It almost seems too easy to change history
today by overanalyzing and twisting perceptions. Your friend comes up to you with a pale face,
racing heart, and stammering words. “I
saw a ghost!” they shout. You begin the
process of dissecting the event. “Where
were you? What time was it? What
happened?” They walk you through the
event—with passion in their words. The
event obviously altered their perception and impacted them. Now comes your choice to believe or reject
their story.
Most people would be skeptical and want to
experience the ghostly encounter before diving off the cliff of sanity and
believing that ghosts exist. You decide
to visit this haunted house and find out for yourself if ghost wander the
hallways of the condemned house. Nothing
happens to you. You don’t brush
shoulders with the undead. You go on
believing that ghosts don’t exist. A
year later you do the same thing—same results.
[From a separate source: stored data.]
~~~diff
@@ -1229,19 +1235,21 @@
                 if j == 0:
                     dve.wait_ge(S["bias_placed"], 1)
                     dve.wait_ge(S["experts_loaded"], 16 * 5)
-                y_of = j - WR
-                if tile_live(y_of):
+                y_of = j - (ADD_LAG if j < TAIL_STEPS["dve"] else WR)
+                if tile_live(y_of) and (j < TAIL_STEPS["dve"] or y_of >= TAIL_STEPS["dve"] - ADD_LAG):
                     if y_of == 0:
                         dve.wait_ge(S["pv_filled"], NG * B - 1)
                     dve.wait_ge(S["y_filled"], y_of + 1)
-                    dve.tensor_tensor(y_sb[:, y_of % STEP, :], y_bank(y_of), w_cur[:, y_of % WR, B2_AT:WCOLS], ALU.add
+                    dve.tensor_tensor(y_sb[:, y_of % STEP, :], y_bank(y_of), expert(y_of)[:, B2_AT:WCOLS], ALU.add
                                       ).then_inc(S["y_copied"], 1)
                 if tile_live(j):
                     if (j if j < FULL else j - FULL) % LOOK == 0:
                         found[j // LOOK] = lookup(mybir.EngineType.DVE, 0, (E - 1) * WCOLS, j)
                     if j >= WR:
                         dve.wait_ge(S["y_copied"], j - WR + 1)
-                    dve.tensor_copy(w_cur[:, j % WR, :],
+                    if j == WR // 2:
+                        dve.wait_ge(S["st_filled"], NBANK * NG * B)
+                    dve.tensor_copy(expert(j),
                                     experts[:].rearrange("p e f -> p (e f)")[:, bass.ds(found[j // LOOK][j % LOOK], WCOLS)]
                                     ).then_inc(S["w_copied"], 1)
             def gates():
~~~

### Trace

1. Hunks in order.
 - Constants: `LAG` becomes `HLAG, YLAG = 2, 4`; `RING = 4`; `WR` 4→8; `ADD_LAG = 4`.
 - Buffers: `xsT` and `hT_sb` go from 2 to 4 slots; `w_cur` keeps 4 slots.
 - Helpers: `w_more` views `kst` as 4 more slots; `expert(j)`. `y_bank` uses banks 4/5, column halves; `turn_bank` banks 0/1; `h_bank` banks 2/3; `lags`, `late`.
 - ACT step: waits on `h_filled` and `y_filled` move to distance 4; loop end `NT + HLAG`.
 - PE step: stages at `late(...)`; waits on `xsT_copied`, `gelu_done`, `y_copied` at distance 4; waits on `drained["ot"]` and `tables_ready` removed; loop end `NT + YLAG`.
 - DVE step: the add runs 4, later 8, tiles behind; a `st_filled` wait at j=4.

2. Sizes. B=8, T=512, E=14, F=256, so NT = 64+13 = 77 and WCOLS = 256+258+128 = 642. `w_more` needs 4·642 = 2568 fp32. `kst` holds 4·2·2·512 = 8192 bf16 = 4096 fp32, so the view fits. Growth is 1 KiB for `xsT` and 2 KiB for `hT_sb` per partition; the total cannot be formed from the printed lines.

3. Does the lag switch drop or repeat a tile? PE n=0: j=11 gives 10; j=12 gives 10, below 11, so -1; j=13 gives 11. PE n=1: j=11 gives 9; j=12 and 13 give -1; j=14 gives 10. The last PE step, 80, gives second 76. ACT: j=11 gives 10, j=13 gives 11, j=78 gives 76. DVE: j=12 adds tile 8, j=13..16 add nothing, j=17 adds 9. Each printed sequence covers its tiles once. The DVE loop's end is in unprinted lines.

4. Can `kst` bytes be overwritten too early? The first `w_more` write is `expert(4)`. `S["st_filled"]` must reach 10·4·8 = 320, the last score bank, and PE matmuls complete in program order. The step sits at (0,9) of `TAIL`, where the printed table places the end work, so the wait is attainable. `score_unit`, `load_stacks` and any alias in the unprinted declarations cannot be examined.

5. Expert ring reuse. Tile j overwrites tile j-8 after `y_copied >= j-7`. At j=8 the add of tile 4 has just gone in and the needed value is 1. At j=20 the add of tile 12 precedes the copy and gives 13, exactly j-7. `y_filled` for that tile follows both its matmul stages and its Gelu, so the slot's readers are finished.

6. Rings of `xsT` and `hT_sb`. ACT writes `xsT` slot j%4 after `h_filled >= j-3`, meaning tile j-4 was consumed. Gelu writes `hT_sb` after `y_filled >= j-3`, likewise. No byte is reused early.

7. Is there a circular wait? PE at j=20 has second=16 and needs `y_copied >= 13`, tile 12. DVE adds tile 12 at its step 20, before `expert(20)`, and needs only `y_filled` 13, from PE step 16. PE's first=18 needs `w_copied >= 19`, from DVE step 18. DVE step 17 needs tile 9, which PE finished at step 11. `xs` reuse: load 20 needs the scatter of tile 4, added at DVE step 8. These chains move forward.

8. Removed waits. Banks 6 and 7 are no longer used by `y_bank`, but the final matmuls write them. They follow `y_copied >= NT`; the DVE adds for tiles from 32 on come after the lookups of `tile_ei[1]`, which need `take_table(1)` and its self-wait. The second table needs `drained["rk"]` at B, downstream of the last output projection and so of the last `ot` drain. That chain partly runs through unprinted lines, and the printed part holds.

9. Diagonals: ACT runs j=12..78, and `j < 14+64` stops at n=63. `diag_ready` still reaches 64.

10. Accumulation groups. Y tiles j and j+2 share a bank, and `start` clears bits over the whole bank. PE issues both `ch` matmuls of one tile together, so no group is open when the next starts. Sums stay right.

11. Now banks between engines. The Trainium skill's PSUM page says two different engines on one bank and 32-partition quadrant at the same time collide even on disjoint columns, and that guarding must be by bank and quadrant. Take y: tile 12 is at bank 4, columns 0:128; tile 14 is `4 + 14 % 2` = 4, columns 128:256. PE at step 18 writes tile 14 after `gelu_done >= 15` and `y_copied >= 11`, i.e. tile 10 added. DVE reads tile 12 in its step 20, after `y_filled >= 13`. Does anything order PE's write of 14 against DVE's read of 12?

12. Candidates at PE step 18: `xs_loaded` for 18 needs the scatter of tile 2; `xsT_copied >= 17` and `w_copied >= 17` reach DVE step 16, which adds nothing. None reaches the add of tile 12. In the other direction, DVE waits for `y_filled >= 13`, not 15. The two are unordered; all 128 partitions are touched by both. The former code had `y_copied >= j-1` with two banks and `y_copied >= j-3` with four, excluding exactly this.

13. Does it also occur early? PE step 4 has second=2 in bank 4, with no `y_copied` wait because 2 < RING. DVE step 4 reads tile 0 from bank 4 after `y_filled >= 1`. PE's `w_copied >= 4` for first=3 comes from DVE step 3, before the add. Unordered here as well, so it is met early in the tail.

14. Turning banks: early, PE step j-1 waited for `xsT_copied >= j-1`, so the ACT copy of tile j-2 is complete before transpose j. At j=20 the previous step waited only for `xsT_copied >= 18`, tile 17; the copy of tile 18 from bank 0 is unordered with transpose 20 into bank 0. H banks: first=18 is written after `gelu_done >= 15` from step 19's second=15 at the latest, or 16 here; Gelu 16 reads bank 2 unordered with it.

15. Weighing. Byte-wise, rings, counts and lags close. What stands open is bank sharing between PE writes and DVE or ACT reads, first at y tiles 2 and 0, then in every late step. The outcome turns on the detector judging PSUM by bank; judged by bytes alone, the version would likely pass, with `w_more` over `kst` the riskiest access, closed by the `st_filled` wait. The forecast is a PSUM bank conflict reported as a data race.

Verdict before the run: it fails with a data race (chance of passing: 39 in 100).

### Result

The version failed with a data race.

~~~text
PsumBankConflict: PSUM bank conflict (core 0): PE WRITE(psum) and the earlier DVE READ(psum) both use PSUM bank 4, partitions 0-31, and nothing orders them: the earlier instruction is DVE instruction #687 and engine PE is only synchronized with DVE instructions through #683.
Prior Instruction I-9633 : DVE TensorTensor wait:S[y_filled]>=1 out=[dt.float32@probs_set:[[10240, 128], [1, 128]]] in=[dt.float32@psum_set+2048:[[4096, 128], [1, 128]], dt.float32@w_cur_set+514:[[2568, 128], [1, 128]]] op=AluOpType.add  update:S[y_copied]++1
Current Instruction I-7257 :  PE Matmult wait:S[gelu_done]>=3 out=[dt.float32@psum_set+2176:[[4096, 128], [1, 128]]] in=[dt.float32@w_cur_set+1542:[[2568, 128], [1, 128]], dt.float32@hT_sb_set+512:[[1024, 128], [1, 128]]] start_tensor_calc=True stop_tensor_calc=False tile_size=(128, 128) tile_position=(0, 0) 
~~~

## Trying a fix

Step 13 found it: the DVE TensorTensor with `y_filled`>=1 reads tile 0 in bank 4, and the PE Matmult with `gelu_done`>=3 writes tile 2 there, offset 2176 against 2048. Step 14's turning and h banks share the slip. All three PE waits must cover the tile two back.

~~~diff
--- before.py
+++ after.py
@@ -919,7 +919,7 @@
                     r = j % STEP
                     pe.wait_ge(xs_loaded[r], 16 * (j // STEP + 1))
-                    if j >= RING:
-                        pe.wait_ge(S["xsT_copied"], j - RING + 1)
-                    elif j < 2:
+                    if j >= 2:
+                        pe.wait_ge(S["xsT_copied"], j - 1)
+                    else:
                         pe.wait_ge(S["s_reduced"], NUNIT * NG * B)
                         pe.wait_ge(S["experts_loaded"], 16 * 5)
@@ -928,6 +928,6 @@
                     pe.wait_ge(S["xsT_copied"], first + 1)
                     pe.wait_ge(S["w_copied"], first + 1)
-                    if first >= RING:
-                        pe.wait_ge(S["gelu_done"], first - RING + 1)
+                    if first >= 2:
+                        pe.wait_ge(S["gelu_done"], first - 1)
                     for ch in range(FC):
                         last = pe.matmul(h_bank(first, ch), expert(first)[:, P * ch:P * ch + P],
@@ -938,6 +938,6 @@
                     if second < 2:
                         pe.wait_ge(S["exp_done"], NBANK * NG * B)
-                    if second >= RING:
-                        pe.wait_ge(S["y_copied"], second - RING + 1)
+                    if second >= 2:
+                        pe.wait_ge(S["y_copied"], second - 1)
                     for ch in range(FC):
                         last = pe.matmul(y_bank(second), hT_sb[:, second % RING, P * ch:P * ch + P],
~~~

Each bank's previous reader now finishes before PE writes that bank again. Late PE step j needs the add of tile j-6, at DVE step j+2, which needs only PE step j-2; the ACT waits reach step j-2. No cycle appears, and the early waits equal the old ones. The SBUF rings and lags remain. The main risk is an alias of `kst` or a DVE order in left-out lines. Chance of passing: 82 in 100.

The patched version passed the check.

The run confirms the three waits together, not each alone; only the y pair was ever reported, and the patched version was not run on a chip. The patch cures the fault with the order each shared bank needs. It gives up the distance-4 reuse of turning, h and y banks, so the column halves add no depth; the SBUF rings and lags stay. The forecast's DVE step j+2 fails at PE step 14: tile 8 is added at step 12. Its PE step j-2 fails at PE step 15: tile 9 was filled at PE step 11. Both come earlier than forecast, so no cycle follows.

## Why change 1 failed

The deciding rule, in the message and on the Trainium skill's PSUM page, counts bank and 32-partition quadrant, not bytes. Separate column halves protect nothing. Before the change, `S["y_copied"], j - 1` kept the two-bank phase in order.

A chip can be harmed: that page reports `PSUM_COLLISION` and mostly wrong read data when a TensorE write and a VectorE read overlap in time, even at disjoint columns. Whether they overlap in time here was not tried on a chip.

Another year passes, and you’ve come to a point where you want to
believe because of the impact it had on your friend. This time, you actually see a hovering
spirit. You believe!
You rush to your friend and share your
experience with them. But they’ve had
time to question the original sighting and came to the conclusion that ghosts
don’t exist and the event was just an emotional response to a hallucination. “What!? No! You actually saw the same thing
and experienced it. Why are they
changing the past?
Belief does that to us sometimes. If we’re not careful, we can do the same
thing to our faith. God enters our
personal space and touches us. It changes us and we run around—on fire with
this encounter. Time passes, and the
inferno becomes a dwindling flame. But
don’t hurt yourself by nitpicking the event that sparked change in your life
and concluding that you somehow had control over God’s appearance. Don’t question it so much that you step back,
take a different aspect, change your perspective, step back into the role, and
convince yourself that something else took place. You can’t rewrite history in honesty.